● Required work:
While reading through the material below, copy each line that holds the word "range".
═══ Task material
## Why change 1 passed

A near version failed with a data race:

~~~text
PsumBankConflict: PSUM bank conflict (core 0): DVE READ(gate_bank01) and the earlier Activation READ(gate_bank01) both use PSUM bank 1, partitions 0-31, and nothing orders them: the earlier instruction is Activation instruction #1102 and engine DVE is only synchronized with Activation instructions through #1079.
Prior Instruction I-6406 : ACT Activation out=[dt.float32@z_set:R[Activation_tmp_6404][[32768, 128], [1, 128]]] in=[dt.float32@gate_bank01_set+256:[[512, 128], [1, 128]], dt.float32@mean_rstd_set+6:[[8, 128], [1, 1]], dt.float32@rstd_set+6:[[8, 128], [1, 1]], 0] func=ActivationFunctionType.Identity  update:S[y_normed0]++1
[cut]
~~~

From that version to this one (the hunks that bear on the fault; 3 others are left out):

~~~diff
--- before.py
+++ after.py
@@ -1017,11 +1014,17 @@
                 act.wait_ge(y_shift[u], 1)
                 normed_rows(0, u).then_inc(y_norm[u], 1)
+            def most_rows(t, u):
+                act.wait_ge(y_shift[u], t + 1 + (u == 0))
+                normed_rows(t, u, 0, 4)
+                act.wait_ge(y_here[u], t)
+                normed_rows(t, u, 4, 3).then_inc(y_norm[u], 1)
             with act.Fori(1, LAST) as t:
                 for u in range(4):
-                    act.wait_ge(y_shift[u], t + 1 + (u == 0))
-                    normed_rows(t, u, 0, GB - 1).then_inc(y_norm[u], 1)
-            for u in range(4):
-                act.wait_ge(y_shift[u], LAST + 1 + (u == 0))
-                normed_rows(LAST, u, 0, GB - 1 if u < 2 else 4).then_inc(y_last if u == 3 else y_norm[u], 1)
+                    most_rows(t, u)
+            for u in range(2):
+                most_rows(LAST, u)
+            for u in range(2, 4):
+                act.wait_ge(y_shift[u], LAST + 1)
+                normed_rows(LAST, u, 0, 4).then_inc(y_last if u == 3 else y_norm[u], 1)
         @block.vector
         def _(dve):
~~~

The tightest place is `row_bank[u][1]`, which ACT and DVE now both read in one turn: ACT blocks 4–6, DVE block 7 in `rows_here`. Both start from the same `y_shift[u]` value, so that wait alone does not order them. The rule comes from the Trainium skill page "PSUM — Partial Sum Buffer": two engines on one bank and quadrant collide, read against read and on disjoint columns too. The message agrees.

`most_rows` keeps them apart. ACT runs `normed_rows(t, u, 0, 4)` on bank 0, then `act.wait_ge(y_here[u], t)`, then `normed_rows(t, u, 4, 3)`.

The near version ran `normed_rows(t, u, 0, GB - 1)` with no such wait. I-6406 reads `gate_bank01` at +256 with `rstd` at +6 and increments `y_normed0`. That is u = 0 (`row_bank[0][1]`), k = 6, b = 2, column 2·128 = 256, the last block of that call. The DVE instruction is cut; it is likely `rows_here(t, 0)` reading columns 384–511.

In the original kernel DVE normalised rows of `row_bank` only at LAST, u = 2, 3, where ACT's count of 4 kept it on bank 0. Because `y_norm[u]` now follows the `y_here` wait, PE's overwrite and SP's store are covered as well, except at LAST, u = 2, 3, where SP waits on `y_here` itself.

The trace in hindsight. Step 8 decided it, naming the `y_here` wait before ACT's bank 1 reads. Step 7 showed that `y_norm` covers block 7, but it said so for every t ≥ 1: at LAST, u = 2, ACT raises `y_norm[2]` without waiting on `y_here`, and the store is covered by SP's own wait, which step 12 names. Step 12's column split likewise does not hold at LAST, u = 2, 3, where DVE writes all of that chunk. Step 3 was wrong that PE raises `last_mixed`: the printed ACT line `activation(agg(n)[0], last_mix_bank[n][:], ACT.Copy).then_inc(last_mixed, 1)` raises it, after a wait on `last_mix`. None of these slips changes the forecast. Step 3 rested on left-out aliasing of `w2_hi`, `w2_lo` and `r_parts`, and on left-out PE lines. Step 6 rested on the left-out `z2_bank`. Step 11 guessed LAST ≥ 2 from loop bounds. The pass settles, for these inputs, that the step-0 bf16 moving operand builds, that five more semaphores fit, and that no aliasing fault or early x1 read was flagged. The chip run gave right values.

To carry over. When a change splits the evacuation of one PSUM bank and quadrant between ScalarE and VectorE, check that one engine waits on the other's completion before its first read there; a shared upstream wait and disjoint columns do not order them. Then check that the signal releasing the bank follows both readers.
══════
● Worked solution:
                 for u in range(4):
-            for u in range(4):
+            for u in range(2):
+            for u in range(2, 4):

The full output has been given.